United States District Court, N.D. Illinois, Eastern Division

August 23, 2014

FABIAN SANTIAGO, Plaintiff,
v.
KAREN RABIDEAU, et al., Defendants.

          MEMORANDUM OPINION AND ORDER

          Ruben Castillo Chief Judge.

         Fabian Santiago ("Plaintiff), a prisoner incarcerated at Stateville Correctional Center ("Stateville"), brings his second amended complaint against Karen Rabideau, Leslie Turner, Mindi Pierce, Clarence D. Wright, Colleen M. Franklin, Daniel Reed, Christopher Williams, Tarry Williams, and John Does 1 through 10 (collectively, "Defendants"), employees of the Illinois Department of Corrections ("IDOC") at Stateville. (R. 28, Second Am. Compl.) Plaintiff brings this action pursuant to 42 U.S.C. § 1983 alleging deprivations of his rights under the First, Eighth, and Fourteenth Amendments to the U.S. Constitution. (Id.) Presently before the Court is Plaintiffs motion for summary judgment on his First Amendment claim. (R. 60, Mot.) For the reasons stated below, Plaintiffs motion is granted in part and denied in part.

         RELEVANT FACTS

         The following facts are undisputed.
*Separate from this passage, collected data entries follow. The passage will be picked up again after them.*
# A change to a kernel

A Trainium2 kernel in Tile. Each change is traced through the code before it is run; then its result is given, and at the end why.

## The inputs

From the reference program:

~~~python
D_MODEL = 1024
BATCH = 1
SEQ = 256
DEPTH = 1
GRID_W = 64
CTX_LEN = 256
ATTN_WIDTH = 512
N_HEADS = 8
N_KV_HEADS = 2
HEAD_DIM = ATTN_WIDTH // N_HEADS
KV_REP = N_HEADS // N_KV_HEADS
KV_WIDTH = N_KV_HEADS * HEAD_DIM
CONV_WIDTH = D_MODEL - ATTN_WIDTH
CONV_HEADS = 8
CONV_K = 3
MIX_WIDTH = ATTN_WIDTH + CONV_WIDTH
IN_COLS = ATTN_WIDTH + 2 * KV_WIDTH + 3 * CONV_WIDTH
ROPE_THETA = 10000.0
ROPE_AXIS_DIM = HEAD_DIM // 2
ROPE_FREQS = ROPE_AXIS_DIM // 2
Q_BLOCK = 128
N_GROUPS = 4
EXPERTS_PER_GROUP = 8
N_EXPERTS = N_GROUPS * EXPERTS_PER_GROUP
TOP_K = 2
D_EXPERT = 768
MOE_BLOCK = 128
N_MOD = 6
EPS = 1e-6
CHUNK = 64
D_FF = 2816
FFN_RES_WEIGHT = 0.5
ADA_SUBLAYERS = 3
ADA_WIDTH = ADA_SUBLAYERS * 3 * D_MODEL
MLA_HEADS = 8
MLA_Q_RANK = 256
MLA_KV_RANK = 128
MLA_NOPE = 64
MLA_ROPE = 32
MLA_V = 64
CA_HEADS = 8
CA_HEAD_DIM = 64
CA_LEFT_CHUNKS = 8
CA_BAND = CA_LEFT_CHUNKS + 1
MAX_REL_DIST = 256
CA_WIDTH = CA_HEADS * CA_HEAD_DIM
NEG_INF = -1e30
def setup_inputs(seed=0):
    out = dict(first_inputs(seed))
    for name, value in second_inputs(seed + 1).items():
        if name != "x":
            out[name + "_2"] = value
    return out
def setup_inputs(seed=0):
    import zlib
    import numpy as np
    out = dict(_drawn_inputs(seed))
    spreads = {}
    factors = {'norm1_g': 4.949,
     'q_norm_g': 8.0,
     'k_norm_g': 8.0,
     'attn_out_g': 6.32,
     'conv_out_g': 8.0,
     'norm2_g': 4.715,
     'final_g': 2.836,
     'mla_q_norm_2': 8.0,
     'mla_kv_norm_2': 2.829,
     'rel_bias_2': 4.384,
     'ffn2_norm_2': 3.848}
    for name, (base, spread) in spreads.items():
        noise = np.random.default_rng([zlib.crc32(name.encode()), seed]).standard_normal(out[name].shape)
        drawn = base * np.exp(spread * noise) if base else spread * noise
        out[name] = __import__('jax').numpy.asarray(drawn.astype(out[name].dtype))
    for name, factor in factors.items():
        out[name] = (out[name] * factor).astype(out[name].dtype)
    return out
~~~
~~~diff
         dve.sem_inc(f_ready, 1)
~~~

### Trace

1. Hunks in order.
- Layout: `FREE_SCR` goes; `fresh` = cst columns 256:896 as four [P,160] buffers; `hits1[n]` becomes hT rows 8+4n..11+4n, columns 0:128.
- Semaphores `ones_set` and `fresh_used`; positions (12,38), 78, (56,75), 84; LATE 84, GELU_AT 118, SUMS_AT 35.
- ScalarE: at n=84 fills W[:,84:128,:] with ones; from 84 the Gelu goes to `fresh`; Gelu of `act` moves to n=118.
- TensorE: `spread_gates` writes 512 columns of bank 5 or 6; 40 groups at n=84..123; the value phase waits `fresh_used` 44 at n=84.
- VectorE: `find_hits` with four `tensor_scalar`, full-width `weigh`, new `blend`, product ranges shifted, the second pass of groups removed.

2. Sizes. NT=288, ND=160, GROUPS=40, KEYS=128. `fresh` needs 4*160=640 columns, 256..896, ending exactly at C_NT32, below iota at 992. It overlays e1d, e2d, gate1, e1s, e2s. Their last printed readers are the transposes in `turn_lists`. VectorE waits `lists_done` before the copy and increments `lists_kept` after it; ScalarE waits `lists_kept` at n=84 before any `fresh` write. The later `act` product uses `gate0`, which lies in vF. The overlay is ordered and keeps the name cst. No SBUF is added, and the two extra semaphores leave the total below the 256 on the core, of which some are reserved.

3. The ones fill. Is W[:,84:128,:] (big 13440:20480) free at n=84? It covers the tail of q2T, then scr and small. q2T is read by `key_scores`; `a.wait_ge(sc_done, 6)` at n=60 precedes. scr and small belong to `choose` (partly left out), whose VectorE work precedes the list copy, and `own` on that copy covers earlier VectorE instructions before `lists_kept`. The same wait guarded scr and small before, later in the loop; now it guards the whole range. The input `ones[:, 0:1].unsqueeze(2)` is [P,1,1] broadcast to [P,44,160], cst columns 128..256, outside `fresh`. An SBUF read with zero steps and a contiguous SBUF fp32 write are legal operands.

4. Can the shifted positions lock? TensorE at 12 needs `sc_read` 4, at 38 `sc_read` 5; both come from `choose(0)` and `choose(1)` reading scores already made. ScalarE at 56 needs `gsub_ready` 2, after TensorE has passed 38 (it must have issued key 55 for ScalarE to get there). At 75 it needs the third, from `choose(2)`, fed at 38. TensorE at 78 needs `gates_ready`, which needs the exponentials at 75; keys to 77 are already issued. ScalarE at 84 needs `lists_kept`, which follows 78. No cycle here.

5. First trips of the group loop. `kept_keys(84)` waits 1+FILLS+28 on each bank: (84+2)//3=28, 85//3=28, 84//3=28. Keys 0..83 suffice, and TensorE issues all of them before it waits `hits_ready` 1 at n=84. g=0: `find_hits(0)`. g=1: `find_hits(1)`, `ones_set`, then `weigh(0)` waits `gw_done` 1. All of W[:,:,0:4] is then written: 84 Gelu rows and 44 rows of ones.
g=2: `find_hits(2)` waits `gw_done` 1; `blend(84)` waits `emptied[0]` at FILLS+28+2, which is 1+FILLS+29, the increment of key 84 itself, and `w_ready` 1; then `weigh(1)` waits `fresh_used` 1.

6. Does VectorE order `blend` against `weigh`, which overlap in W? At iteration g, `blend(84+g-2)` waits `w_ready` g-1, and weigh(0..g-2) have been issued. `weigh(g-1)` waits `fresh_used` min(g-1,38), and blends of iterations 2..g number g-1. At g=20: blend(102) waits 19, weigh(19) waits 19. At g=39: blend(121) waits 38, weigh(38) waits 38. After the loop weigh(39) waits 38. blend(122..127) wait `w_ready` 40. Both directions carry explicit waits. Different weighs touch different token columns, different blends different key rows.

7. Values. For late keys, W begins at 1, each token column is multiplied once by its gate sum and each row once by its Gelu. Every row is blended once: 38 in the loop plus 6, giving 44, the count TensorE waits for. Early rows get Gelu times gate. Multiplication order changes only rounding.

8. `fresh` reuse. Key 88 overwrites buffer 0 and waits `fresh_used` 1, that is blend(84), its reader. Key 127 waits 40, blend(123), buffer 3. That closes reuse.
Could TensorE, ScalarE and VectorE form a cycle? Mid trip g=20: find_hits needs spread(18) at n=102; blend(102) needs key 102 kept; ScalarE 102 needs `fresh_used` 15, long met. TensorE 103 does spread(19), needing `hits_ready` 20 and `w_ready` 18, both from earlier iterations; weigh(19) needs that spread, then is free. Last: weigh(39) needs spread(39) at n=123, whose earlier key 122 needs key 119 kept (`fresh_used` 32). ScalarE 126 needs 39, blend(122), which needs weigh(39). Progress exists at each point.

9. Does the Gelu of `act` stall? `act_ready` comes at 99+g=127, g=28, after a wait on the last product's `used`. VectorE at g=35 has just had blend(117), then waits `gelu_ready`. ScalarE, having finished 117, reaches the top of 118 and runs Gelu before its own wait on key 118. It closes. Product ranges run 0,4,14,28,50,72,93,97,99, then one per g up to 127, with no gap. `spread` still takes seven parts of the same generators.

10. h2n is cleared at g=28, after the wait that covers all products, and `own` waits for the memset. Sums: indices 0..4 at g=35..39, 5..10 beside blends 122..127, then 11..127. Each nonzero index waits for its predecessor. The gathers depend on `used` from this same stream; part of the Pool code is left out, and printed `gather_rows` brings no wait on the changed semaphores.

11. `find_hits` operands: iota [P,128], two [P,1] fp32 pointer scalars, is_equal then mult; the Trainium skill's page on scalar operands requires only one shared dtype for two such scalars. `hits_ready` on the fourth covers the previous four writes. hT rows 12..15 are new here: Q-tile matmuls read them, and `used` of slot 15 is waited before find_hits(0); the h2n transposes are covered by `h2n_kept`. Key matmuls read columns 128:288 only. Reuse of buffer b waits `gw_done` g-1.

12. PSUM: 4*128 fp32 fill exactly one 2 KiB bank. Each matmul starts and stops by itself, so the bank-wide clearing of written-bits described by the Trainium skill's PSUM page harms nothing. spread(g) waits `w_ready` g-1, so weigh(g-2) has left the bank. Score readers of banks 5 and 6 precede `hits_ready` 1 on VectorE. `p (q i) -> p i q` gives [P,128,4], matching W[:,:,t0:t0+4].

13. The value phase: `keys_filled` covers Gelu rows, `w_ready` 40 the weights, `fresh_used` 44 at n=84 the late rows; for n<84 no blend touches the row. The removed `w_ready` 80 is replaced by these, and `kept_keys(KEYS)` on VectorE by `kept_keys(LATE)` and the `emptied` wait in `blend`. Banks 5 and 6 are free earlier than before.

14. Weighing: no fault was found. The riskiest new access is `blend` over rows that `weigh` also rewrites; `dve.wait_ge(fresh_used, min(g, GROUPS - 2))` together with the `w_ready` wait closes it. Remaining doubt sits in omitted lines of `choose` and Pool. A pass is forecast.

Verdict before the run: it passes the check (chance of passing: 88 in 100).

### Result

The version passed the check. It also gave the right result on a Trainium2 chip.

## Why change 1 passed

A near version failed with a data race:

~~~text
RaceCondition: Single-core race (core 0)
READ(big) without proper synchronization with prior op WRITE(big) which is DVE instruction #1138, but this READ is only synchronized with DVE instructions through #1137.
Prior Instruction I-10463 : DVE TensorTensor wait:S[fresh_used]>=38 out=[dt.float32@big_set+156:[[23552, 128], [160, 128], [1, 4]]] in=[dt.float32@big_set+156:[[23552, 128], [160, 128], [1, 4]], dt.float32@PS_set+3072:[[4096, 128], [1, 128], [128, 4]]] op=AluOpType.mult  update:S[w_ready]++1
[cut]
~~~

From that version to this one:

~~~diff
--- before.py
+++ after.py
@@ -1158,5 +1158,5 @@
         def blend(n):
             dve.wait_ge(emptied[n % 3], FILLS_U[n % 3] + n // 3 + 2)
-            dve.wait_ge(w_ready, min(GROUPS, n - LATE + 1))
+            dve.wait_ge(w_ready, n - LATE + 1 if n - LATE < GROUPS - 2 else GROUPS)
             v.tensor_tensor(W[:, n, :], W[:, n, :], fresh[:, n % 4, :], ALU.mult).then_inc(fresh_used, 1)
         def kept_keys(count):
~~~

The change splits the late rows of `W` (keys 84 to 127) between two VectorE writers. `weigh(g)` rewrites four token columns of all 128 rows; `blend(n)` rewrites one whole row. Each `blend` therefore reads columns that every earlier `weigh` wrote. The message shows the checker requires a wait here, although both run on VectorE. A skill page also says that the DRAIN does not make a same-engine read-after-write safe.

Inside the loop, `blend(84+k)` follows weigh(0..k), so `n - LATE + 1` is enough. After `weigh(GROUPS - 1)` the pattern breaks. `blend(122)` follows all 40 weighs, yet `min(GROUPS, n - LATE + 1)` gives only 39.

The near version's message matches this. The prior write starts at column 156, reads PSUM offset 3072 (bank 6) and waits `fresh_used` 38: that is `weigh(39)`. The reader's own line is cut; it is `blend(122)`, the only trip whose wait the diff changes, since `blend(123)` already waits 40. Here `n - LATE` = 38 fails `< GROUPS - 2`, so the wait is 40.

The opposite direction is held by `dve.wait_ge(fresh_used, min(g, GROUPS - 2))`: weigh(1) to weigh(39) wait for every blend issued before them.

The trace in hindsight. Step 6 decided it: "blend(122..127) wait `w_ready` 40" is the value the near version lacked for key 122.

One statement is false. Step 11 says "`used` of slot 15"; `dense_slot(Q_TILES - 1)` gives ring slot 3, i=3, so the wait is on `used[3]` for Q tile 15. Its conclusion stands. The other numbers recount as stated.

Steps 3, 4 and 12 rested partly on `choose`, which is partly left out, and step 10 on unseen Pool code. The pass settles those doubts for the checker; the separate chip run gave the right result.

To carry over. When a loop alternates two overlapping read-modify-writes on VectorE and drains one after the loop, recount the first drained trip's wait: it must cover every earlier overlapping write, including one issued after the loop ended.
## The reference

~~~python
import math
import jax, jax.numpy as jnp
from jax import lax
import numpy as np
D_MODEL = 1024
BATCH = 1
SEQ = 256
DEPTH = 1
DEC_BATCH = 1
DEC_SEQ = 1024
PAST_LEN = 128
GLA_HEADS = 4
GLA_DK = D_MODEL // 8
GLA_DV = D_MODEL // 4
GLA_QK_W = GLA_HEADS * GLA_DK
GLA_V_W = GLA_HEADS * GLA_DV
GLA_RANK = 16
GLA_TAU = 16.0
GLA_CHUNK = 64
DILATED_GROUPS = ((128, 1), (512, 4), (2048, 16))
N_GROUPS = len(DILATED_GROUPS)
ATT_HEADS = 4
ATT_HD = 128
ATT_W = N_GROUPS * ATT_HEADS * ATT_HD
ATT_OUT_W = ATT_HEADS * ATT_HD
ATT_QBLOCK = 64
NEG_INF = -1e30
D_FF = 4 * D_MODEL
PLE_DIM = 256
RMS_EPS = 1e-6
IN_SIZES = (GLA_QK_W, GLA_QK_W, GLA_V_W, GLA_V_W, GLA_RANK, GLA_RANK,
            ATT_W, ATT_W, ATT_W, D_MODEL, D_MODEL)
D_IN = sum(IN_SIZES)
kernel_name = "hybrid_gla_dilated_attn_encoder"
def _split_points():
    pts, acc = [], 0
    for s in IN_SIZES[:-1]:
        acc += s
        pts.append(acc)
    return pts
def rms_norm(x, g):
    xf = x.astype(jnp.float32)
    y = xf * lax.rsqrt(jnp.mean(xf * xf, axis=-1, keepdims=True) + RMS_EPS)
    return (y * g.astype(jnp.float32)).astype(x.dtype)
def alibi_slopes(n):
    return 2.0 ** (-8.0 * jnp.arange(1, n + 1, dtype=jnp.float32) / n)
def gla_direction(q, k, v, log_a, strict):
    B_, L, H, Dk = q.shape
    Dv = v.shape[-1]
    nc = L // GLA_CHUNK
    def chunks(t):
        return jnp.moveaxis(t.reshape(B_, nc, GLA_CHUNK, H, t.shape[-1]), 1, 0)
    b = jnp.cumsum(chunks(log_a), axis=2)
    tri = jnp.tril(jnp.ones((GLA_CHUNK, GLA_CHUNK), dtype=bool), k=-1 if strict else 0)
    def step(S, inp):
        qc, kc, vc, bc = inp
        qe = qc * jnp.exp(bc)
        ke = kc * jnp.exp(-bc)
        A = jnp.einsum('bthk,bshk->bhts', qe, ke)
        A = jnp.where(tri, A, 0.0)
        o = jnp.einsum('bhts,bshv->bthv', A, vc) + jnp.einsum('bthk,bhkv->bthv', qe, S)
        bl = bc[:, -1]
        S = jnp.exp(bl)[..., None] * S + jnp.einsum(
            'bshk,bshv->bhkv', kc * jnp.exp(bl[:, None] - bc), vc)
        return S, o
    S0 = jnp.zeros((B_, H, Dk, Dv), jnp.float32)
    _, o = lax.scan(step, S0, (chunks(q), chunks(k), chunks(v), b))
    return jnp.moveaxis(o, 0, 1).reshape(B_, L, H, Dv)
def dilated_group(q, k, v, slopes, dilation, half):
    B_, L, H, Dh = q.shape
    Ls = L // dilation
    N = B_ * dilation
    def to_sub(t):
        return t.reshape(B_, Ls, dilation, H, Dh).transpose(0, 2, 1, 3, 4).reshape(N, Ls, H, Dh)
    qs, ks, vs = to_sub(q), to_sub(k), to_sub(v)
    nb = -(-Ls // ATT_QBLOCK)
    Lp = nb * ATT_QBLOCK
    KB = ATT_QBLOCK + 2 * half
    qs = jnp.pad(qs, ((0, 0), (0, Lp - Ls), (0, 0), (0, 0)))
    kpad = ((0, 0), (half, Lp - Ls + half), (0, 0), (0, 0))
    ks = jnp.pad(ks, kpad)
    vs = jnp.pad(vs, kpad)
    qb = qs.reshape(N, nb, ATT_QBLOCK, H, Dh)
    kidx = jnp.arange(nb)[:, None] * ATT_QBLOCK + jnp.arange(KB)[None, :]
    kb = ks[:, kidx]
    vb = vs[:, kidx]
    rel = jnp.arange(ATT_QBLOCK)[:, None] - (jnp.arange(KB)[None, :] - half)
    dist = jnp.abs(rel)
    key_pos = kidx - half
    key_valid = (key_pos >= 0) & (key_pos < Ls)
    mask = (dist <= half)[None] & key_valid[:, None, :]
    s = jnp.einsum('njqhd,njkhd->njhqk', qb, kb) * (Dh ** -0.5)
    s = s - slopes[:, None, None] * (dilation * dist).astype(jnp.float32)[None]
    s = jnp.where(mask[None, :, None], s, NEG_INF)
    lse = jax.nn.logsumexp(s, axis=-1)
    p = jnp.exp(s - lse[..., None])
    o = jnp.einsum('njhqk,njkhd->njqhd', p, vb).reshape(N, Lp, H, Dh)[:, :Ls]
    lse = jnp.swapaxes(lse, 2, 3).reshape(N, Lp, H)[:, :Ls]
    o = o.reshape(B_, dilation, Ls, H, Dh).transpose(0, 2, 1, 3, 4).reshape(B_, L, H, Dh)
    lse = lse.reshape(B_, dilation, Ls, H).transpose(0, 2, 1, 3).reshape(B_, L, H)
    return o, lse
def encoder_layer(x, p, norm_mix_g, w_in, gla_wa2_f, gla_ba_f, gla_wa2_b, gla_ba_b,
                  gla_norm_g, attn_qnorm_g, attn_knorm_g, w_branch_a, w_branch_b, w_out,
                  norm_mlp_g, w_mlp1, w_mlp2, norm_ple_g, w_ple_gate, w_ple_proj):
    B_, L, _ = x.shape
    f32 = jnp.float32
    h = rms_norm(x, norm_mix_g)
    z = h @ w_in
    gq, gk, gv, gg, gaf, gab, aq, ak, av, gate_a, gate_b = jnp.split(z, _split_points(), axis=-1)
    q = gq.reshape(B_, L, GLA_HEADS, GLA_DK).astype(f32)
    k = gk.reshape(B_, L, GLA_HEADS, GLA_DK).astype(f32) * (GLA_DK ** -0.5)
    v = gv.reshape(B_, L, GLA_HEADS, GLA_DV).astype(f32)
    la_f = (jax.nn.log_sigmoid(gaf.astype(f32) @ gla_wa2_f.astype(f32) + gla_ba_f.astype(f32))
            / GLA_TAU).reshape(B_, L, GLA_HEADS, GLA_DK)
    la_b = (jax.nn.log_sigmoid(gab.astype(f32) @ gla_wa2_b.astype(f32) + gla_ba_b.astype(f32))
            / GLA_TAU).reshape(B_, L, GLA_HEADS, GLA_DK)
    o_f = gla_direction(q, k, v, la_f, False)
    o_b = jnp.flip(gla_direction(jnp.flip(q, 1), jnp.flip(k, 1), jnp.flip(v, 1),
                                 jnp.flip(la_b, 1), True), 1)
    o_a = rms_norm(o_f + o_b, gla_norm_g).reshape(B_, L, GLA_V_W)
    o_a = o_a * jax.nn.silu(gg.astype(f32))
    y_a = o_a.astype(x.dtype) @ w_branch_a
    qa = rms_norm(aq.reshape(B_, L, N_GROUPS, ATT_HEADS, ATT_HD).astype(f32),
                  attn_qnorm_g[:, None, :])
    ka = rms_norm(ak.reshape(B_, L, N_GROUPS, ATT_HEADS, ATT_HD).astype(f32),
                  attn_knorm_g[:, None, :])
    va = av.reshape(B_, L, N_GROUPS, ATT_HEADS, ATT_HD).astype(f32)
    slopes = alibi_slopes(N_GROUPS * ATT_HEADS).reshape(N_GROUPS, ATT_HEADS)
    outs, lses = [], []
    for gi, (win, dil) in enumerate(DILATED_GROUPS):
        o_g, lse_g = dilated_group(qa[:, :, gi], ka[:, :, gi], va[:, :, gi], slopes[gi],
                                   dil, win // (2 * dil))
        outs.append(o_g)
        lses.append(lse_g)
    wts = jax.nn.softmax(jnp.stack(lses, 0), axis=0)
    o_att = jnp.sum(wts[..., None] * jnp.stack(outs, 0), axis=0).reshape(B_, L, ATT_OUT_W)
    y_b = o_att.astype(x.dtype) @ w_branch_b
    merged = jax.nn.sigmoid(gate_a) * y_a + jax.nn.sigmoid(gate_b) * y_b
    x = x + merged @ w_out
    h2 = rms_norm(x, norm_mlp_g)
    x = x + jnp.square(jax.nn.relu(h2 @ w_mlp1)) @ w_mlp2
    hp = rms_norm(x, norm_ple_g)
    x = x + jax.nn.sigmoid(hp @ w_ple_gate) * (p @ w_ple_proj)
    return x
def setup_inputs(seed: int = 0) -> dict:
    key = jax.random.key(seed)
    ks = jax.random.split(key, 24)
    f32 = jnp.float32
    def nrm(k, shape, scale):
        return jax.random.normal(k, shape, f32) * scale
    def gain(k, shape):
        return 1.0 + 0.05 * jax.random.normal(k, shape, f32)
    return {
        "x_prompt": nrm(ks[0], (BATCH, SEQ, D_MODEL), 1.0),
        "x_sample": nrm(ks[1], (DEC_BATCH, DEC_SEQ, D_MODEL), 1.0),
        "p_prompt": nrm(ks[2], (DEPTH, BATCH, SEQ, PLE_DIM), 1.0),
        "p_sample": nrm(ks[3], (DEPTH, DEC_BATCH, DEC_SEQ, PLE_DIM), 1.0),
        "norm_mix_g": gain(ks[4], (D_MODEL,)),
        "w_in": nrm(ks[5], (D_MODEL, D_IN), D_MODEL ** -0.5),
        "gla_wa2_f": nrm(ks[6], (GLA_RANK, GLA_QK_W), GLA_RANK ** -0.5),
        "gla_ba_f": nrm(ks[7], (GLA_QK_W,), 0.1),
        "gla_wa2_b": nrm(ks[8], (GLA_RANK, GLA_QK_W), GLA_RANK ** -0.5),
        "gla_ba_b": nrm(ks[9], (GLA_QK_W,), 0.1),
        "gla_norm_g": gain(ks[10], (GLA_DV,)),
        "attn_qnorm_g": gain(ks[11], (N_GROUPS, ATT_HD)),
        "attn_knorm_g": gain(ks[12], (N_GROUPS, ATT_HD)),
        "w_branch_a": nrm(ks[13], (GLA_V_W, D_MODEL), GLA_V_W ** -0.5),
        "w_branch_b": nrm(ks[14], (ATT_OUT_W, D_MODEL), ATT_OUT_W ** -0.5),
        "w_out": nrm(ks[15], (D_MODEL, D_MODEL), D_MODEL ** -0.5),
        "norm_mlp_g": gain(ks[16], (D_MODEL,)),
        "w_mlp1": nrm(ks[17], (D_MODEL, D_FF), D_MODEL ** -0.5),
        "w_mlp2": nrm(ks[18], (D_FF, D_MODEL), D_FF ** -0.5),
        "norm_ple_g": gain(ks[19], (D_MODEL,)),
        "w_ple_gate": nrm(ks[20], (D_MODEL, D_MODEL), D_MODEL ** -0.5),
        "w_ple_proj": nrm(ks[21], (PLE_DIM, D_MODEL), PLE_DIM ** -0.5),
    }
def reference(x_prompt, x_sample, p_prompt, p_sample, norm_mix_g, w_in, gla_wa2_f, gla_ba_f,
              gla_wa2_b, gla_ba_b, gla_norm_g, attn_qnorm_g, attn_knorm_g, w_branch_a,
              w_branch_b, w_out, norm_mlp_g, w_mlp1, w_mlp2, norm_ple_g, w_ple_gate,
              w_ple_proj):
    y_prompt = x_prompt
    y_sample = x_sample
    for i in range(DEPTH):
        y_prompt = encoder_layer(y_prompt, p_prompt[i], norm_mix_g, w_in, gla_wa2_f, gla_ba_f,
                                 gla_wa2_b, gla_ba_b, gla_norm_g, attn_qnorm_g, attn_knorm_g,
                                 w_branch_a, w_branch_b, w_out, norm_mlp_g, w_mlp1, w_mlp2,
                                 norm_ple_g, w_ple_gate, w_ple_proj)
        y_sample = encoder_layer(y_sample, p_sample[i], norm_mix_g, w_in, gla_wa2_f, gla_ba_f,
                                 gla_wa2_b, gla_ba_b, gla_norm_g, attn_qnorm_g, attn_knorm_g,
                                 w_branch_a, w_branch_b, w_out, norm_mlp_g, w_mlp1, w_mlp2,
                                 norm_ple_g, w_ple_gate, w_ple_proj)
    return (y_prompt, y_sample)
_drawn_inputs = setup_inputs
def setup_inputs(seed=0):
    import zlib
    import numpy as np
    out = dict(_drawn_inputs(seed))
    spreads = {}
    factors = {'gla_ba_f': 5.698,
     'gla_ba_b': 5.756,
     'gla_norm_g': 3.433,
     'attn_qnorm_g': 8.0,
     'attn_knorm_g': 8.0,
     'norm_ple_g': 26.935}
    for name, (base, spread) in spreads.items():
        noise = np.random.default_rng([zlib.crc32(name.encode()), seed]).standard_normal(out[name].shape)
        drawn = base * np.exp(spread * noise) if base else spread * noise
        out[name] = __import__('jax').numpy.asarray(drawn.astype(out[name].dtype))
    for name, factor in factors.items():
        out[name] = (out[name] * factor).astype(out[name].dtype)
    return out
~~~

For the past ten years, Plaintiff has been incarcerated at Stateville. (R. 67, Defs.' Resp. to PL's Facts ¶ 2.) In July 2014, an inmate who was classified as an "escape risk" was transferred to Plaintiffs cell. (Id. ¶ 8.) Because Plaintiffs cellmate was deemed an escape risk, their cell was subject to more frequent searches. (Id.) In August 2014, Plaintiff wrote a letter to then Illinois Governor Patrick J. Quinn regarding his cellmate, the frequent searches that he was being subjected to, and his perceived lack of response by IDOC employees. (Id. ¶ 15; R. 61-3, Ex. C, 2014 Letter.) The letter reads, in its entirety, as follows:

8/20/2014
To: Mr. Patrick J. Quinn:
Listen to me you faggot motherfucker! I wrote your punk ass almost a month ago notifying your office of these piece of shit, corrupt prison officials deliberately having me placed into a celling [sic] location with an [inmate] categorized as an extremely high escape risk in order to justify having my cell searched every several days, completely destroying my cell, stealing my property & provoking physical confrontations between myself, my cellmate & prison guards. These are criminal acts of misconduct & your fuckin racist & corrupt office is refusing to do anything about these abuses.
I have already filed an emergency grievance dated: 8/3/14, concerning these abuses & this punk ass warden has refused to take correct action. I have every intention on filing suit in federal court and your offices [sic] roll [sic] in disregarding & concealing these abuses will be stipulated. You have allowed a cess pool [sic] of corruption & abuse against [inmates] to plague the IDOC & haven't done shit to address these matters-I can only hope you lose the election you fuckin asshole.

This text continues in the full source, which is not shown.